### Goal of the exercise
From the entries that follow, extract each line holding the string "landed".

### Input material
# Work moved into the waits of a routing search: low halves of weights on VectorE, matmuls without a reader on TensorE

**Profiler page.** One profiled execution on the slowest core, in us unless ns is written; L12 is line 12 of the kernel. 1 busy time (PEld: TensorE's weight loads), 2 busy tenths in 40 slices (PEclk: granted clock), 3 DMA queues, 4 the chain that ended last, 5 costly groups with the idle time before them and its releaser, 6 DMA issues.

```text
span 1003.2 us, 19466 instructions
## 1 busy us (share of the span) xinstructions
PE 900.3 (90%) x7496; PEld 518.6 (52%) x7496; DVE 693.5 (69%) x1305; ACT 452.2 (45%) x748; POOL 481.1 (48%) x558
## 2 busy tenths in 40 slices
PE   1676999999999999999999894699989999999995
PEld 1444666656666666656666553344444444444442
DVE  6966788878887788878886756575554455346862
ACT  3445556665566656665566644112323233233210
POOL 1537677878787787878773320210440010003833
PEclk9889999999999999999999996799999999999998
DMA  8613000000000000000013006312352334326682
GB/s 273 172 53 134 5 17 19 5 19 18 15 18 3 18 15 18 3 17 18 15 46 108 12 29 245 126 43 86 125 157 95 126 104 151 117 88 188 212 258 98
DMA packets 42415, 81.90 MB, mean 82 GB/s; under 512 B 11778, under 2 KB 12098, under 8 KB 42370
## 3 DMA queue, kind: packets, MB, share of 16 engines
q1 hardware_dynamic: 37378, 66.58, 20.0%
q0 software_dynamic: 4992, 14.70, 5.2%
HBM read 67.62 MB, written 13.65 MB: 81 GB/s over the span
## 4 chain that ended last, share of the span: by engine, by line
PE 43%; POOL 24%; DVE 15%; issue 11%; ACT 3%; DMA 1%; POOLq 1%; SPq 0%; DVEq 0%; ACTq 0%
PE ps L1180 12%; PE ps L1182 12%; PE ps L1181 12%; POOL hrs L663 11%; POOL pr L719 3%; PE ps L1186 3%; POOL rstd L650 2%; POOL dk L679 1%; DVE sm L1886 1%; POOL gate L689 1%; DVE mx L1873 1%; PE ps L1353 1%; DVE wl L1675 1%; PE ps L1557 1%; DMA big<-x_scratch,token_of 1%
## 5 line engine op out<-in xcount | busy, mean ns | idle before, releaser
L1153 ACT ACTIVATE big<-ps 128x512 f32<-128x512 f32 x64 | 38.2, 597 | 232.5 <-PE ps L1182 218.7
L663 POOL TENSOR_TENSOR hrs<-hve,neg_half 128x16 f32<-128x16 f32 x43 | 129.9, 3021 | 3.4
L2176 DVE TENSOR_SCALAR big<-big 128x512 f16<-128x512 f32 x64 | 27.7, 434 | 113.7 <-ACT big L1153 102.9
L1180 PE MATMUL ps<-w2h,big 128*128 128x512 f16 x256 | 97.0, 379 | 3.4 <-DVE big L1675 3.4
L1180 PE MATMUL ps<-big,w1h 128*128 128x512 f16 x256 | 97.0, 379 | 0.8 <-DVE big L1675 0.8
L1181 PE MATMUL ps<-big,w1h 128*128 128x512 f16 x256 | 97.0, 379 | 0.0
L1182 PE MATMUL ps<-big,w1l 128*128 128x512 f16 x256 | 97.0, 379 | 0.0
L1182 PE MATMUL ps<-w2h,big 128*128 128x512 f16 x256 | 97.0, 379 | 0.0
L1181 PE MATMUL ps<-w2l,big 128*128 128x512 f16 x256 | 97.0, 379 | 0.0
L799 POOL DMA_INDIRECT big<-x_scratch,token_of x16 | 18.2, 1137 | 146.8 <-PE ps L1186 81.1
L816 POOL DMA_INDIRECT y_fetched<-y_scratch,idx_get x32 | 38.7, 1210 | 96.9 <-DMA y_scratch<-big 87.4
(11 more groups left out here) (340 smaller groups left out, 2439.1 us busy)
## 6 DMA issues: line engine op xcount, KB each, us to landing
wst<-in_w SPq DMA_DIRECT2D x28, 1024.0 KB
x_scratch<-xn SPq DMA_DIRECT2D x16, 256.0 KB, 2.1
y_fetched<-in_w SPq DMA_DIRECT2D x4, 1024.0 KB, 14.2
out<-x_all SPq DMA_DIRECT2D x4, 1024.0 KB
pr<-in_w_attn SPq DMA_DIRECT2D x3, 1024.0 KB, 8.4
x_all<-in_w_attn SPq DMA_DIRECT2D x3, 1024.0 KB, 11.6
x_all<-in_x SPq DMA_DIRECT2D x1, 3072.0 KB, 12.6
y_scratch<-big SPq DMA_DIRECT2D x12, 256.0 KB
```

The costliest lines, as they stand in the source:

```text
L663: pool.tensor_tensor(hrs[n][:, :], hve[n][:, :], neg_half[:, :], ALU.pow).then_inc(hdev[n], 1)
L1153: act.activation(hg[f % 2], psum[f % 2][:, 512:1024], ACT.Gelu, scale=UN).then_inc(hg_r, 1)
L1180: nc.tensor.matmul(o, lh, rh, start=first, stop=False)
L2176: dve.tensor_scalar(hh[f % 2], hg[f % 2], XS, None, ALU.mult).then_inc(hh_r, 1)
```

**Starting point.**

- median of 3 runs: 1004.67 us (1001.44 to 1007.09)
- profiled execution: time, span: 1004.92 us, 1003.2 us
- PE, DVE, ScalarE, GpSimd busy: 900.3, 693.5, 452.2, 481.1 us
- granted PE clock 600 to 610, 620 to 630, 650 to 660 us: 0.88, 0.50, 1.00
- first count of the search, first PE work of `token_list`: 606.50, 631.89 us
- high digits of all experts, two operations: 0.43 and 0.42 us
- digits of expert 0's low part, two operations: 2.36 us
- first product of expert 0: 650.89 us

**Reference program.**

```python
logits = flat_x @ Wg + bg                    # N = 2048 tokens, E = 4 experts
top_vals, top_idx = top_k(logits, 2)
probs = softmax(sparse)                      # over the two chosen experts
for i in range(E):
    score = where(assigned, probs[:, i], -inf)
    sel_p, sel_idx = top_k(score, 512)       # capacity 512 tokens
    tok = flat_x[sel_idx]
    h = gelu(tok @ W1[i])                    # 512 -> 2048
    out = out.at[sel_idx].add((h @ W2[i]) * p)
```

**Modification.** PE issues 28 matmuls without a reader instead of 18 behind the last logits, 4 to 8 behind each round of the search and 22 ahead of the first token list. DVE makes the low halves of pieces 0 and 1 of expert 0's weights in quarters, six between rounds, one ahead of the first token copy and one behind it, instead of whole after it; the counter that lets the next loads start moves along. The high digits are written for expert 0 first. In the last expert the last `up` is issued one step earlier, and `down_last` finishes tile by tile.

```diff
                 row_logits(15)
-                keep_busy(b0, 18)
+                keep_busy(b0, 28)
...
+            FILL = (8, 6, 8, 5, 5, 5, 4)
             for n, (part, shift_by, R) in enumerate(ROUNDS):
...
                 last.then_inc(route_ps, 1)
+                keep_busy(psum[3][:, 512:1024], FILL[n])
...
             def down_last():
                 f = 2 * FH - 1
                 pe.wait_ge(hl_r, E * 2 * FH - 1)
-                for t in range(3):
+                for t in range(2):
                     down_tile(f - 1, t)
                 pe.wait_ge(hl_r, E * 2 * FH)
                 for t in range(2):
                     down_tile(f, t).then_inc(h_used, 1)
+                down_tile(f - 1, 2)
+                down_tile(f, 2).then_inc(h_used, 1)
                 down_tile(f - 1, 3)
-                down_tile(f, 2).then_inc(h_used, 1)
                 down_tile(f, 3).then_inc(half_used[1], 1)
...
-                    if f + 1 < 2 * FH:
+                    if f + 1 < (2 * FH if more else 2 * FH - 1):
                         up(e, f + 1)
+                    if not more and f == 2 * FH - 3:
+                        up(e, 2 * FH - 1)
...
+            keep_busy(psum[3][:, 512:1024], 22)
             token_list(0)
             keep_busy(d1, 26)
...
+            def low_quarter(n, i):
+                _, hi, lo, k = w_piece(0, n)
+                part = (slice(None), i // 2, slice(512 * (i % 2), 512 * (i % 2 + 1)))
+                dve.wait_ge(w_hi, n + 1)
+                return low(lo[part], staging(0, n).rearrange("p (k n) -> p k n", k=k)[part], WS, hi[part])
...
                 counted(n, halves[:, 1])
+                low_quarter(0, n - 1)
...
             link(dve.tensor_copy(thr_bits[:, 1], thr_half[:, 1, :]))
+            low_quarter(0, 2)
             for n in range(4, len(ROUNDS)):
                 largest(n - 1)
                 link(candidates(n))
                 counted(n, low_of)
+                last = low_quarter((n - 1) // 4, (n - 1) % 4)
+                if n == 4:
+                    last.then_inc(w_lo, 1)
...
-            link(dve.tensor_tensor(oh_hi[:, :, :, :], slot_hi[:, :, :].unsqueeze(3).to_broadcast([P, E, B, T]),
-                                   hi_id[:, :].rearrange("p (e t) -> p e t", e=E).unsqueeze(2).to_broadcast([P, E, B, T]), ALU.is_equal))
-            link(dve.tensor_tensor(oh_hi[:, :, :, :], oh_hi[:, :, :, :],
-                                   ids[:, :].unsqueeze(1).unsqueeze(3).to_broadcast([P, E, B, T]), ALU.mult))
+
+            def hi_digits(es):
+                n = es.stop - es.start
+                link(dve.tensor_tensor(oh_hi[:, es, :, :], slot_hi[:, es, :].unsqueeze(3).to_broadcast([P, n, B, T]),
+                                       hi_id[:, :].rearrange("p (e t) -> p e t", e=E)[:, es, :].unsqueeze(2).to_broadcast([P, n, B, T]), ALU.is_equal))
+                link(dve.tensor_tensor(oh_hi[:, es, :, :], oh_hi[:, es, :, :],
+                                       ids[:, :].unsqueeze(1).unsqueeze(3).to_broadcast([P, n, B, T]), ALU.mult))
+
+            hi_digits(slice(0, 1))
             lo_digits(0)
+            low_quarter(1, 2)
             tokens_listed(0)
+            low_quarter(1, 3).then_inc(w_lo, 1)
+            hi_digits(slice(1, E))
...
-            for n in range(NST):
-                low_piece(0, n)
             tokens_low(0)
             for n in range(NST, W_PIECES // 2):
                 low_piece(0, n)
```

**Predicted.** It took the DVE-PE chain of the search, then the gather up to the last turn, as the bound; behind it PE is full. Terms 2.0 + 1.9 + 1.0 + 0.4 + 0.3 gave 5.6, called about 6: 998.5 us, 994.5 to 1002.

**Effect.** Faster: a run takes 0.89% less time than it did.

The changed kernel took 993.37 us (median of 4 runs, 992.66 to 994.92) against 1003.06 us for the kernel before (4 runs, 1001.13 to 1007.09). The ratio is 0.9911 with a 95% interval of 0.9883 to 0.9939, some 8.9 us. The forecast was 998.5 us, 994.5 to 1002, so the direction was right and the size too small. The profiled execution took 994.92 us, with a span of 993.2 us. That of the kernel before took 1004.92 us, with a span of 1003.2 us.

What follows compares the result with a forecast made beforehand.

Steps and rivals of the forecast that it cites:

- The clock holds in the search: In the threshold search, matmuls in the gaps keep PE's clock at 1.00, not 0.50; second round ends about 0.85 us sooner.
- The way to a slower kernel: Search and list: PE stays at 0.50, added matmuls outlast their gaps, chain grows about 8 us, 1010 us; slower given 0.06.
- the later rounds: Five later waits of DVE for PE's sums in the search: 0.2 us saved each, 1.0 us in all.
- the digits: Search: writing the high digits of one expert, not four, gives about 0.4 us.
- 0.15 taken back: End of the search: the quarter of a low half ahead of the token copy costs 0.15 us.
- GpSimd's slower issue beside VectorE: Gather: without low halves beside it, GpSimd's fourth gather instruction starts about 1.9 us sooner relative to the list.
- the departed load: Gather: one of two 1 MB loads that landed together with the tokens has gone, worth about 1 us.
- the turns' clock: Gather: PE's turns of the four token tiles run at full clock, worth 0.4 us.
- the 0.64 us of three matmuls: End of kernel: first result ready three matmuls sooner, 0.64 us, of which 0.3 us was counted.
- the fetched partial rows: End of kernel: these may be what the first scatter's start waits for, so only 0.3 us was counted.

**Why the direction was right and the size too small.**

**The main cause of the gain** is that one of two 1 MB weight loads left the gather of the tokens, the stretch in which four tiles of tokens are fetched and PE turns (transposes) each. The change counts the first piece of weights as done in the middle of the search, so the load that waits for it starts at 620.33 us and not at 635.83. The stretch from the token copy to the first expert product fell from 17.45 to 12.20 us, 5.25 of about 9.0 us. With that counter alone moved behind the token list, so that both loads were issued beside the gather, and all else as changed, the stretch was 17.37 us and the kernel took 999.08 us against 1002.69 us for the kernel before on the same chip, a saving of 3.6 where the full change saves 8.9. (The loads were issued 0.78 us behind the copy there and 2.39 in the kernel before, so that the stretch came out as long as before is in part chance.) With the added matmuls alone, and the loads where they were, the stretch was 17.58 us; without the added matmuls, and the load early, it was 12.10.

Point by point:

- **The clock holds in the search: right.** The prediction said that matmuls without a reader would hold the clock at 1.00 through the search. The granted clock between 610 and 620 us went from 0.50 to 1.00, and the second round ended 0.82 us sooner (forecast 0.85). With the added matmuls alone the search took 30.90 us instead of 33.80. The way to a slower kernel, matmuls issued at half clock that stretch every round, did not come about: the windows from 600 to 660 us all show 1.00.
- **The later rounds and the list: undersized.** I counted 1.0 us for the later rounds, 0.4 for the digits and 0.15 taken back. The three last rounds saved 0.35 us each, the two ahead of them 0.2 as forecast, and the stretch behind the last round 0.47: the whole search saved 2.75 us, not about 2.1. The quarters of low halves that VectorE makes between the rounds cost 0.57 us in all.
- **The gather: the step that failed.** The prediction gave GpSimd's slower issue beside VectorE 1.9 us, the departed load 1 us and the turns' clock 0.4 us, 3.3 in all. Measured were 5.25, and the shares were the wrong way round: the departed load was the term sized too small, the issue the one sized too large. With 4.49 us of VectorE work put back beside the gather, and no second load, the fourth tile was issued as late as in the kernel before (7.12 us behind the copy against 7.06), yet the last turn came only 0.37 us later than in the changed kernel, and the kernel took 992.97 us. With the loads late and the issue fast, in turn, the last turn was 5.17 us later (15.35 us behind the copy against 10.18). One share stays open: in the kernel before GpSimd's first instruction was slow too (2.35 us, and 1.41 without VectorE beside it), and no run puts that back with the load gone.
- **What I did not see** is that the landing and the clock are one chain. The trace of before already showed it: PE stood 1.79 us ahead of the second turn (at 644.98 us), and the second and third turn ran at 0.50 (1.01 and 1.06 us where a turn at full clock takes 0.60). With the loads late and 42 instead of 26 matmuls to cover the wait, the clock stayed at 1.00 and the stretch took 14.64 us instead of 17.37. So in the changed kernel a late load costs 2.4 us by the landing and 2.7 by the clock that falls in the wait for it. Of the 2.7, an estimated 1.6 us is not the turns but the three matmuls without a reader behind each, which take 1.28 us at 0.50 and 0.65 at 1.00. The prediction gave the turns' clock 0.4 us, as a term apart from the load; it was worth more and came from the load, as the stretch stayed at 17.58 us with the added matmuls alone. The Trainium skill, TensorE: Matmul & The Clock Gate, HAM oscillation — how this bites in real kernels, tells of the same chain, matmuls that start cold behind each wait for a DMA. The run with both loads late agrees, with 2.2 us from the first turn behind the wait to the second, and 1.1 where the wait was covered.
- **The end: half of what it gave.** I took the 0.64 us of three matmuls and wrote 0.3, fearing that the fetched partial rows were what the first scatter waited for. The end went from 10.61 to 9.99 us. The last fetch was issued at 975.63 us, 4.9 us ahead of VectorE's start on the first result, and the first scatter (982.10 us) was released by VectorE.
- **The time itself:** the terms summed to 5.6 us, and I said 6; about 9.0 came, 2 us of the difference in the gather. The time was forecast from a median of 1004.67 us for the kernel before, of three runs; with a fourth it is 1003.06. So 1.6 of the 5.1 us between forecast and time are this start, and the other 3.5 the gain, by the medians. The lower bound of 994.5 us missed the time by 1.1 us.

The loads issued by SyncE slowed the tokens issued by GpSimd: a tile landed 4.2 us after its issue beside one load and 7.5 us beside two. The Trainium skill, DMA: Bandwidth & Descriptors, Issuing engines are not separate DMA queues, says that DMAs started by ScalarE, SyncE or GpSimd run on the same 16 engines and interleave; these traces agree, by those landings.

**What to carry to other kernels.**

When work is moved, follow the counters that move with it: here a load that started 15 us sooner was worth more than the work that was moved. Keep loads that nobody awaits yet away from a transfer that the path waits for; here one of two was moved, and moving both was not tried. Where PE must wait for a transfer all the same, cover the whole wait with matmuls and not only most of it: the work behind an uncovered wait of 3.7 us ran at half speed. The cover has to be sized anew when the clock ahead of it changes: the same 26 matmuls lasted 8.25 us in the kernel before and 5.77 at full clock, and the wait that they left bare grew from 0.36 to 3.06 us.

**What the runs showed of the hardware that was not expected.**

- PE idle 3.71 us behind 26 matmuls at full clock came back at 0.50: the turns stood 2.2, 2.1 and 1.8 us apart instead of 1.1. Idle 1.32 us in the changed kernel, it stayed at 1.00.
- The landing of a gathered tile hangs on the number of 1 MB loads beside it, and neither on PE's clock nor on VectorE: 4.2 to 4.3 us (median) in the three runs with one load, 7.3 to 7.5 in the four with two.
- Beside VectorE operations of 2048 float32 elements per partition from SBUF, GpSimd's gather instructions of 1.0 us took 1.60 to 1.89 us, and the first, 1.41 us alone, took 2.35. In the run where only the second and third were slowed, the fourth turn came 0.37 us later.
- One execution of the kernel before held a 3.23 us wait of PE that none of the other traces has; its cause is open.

### Answer box
- the departed load: Gather: one of two 1 MB loads that landed together with the tokens has gone, worth about 1 us.
The loads issued by SyncE slowed the tokens issued by GpSimd: a tile landed 4.2 us after its issue beside one load and 7.5 us beside two. The Trainium skill, DMA: Bandwidth & Descriptors, Issuing engines are not separate DMA queues, says that DMAs started by ScalarE, SyncE or GpSimd run on the same 16 engines and interleave; these traces agree, by those landings.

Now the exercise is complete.